Jeff Doolittle 00:45:29 Yeah. And it’s amazing the ways that can couple, the things that we don’t even realize, the very fact that we have on mouse fill in the blank means that for our entire careers, we have coupled events to a specific solution, which is mouse. And yet really it’s about user interaction is what you’re after. And now with things like touch versus hover versus these things, you see that even those then are coupled in interesting ways to design decisions about the form factor and the idioms of the device that you’re using. Then you start to wonder, and we shouldn’t go here, because it’ll take us far afield, but just kind of a thought exercise for the listener is then what is the right abstraction? Or maybe the right’s the wrong, what is a broader abstraction, because that’s really what we’re hunting for when we talk about this is, okay this is a useful abstraction and that’s fine, but it’s also leaky and coupled in some interesting ways. So what’s the next abstraction that we are looking for?

Jérôme Laban 00:46:28 It always comes back to the scenarios for users and for UNO specifically, recently, most people that are coming to us are saying, well, I want a desktop windows application that runs on the web as well. Or I want a mobile application that can sometimes run on the web, but mobile only because I, I don’t want to publish to the stores, things like that. And getting to designed for those specific subsets of the, the supported APIs supported platforms makes more sense in some cases to get there. And I was talking before with the abstraction and things like that, or kind of supported APIs, it’s the focus ability of controls. It’s something that you don’t really need when you’re on a mobile device. And then when you go back to a desktop, then you need that. And if your framework doesn’t support this, because it was mainly developed for mobile, then you may have a problem when, when your user start just tapping through to get to the controls that they want to and leak or not. You’re going to have to support that somehow, because there are people that are only use the keyboard and they want to use a mouse or did, because they can’t use, they cannot use a mouse. So that’s the very important aspects of, of all this. So lots of consideration when choosing a framework.

Jeff Doolittle 00:47:38 Absolutely. Well, let’s dive a little more deep then into UNO, specifically having kind of look more broadly. We’ve talked a bit about Xamarin and Maui and Flutter react native. I donít know if we mentioned electron, but that’s another one that comes to mind as well.

Jérôme Laban 00:47:52 Yeah. Well, we could talk about that one. It’s actually quite interesting because of the wazon (?) space, but with regards to UNO, what we’ve been trying to get to is to get to C# and XAML across platform. With reducing the burden of designing the UI of an application and developing the UI of application across all those platforms that we mentioned. Web assembly being the biggest driver lately either because it’s the newest one or because it’s the farthest reaching one or the future proof one, I don’t know.
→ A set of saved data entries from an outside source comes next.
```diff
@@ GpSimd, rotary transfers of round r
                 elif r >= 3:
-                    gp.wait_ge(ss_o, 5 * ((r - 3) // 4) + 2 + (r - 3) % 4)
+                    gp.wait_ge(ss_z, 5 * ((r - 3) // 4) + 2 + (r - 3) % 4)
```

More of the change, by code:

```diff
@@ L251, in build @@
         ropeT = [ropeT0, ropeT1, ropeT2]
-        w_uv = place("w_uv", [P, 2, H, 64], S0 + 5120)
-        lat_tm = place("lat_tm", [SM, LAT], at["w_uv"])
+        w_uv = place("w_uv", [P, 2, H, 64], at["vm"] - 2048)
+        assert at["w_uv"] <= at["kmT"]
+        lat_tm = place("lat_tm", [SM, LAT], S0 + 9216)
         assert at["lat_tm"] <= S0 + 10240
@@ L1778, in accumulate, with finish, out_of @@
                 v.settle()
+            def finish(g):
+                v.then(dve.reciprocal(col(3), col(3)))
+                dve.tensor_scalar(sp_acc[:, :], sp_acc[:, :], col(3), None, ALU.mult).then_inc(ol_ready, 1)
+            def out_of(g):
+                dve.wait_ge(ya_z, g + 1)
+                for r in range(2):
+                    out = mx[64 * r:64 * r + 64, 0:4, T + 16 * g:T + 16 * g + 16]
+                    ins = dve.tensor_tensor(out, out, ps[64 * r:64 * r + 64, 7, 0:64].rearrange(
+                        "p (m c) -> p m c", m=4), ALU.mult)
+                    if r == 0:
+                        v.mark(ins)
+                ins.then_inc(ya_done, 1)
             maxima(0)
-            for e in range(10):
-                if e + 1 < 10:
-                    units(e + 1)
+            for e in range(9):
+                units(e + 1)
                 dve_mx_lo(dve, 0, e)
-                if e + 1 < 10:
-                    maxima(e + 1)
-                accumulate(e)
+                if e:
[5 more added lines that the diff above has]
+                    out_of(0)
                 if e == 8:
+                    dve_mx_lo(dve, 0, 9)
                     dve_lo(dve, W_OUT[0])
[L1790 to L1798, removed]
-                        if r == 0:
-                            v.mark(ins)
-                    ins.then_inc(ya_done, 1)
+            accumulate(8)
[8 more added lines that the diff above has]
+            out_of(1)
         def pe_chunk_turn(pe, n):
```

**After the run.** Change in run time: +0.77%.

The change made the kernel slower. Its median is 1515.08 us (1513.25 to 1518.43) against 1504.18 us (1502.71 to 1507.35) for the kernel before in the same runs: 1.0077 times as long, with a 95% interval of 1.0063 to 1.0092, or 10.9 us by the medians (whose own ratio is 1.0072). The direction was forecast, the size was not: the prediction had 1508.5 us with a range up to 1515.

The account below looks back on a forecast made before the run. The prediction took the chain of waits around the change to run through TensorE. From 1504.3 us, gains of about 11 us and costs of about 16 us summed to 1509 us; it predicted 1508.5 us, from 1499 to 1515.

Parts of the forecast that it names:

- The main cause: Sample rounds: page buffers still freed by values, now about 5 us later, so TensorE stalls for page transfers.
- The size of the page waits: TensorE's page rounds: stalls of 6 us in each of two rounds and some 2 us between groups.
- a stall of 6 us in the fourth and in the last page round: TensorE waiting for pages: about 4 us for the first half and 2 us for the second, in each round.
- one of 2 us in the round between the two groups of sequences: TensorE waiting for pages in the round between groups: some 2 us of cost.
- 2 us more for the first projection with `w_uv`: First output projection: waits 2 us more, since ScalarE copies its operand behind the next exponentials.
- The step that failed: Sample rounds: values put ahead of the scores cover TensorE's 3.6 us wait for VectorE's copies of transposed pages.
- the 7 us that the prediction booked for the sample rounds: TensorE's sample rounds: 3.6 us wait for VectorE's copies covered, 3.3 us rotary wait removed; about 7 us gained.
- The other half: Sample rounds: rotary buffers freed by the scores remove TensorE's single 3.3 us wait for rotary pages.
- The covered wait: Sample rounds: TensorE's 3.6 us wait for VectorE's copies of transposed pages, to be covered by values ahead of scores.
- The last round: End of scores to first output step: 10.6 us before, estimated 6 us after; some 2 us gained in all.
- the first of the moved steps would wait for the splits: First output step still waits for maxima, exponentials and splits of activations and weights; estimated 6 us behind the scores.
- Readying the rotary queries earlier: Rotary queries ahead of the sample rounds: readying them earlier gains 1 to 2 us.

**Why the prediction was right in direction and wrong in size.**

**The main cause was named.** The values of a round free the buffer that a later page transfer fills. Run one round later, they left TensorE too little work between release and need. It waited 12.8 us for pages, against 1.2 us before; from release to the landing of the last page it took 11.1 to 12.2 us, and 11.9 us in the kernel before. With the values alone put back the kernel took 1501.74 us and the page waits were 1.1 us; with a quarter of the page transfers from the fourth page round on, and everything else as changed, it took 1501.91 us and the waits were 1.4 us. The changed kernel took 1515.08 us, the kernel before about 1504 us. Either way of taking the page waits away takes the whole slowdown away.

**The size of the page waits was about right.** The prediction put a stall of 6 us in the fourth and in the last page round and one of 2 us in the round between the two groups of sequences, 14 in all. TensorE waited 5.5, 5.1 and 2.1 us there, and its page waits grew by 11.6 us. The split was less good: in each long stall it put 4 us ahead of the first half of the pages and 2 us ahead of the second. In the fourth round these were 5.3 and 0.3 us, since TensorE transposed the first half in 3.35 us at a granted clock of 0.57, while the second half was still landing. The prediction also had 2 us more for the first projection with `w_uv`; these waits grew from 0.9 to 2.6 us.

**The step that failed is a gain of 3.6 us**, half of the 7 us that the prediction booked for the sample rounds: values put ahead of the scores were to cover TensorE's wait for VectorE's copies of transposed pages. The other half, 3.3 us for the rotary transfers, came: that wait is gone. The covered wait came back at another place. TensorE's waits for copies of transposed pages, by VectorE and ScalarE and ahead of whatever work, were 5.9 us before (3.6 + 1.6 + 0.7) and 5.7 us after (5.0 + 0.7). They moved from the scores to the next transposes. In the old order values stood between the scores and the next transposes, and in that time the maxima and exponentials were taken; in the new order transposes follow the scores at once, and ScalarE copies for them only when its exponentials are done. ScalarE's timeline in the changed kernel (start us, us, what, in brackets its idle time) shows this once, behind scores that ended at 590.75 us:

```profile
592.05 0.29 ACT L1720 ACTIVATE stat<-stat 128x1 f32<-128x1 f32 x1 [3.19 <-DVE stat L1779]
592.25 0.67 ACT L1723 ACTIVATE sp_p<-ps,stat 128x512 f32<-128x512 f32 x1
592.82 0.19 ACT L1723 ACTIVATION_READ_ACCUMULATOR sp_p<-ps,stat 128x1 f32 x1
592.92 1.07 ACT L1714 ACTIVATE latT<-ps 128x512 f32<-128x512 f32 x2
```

Jeff Doolittle 00:48:23 That remains to be seen. That’s the promise.

Jérôme Laban 00:48:26 Yeah, it’s the promise, but still it’s getting interesting and a lot of things are happening in that space. The W3C and the implementations that are happening in the browsers are making this go a lot faster lately with regards to all the features that they’re adding. They added exception handling and SIMD for vectorization for computation. They added everything that goes along with running web SIMD outside of the browser with interface types and things like that. So lots of things are happening in that space. And that makes for very interesting things, like we have a client that’s basically ported his own application from, I think it was 12 or 15 years above C development. I’ll remember exactly how much, but the very, very large application that now runs in the web and kind of the investment and reuse, itís just massive.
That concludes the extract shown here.